• [Work instruction] Pull out every line below that holds the word "before".

** Records supplied follows **

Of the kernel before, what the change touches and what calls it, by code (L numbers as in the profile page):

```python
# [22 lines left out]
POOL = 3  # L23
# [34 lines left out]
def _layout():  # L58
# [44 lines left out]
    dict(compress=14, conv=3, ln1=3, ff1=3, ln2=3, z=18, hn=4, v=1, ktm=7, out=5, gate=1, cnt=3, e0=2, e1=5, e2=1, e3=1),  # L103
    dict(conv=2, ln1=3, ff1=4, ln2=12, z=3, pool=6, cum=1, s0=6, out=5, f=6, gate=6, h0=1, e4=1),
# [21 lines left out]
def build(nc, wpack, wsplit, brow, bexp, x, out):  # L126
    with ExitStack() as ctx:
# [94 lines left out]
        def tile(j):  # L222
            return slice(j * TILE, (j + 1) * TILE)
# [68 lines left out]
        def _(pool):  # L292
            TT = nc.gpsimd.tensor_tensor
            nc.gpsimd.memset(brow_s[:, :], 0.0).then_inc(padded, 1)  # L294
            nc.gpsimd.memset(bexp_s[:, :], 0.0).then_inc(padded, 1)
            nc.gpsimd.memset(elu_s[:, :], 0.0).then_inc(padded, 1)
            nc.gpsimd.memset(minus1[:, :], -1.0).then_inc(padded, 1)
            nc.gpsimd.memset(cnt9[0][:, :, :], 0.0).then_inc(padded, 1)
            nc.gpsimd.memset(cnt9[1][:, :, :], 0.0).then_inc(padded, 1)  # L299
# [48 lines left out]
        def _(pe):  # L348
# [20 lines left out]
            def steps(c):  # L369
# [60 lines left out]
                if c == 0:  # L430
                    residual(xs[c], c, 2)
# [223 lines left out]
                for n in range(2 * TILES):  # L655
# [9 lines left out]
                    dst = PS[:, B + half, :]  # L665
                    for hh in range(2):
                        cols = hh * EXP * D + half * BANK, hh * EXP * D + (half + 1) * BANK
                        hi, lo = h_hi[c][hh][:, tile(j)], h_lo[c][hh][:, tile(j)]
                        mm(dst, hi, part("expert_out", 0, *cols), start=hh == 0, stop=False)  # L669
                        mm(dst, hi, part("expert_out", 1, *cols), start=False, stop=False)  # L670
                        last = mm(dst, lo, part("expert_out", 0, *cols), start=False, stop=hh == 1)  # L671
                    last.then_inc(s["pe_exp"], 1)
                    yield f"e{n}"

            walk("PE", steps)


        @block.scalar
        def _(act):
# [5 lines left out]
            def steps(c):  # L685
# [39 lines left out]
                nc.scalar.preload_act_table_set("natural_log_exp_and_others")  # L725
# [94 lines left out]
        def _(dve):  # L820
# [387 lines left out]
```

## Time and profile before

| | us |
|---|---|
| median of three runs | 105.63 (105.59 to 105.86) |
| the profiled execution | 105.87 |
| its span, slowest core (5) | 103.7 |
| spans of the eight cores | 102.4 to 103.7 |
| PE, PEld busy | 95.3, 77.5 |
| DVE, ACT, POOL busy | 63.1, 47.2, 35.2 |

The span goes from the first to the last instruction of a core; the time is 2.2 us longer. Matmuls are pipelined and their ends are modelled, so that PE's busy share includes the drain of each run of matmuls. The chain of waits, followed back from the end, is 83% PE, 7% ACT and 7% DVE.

** End of Records supplied **

• [Answer box]
Of the kernel before, what the change touches and what calls it, by code (L numbers as in the profile page):
## Time and profile before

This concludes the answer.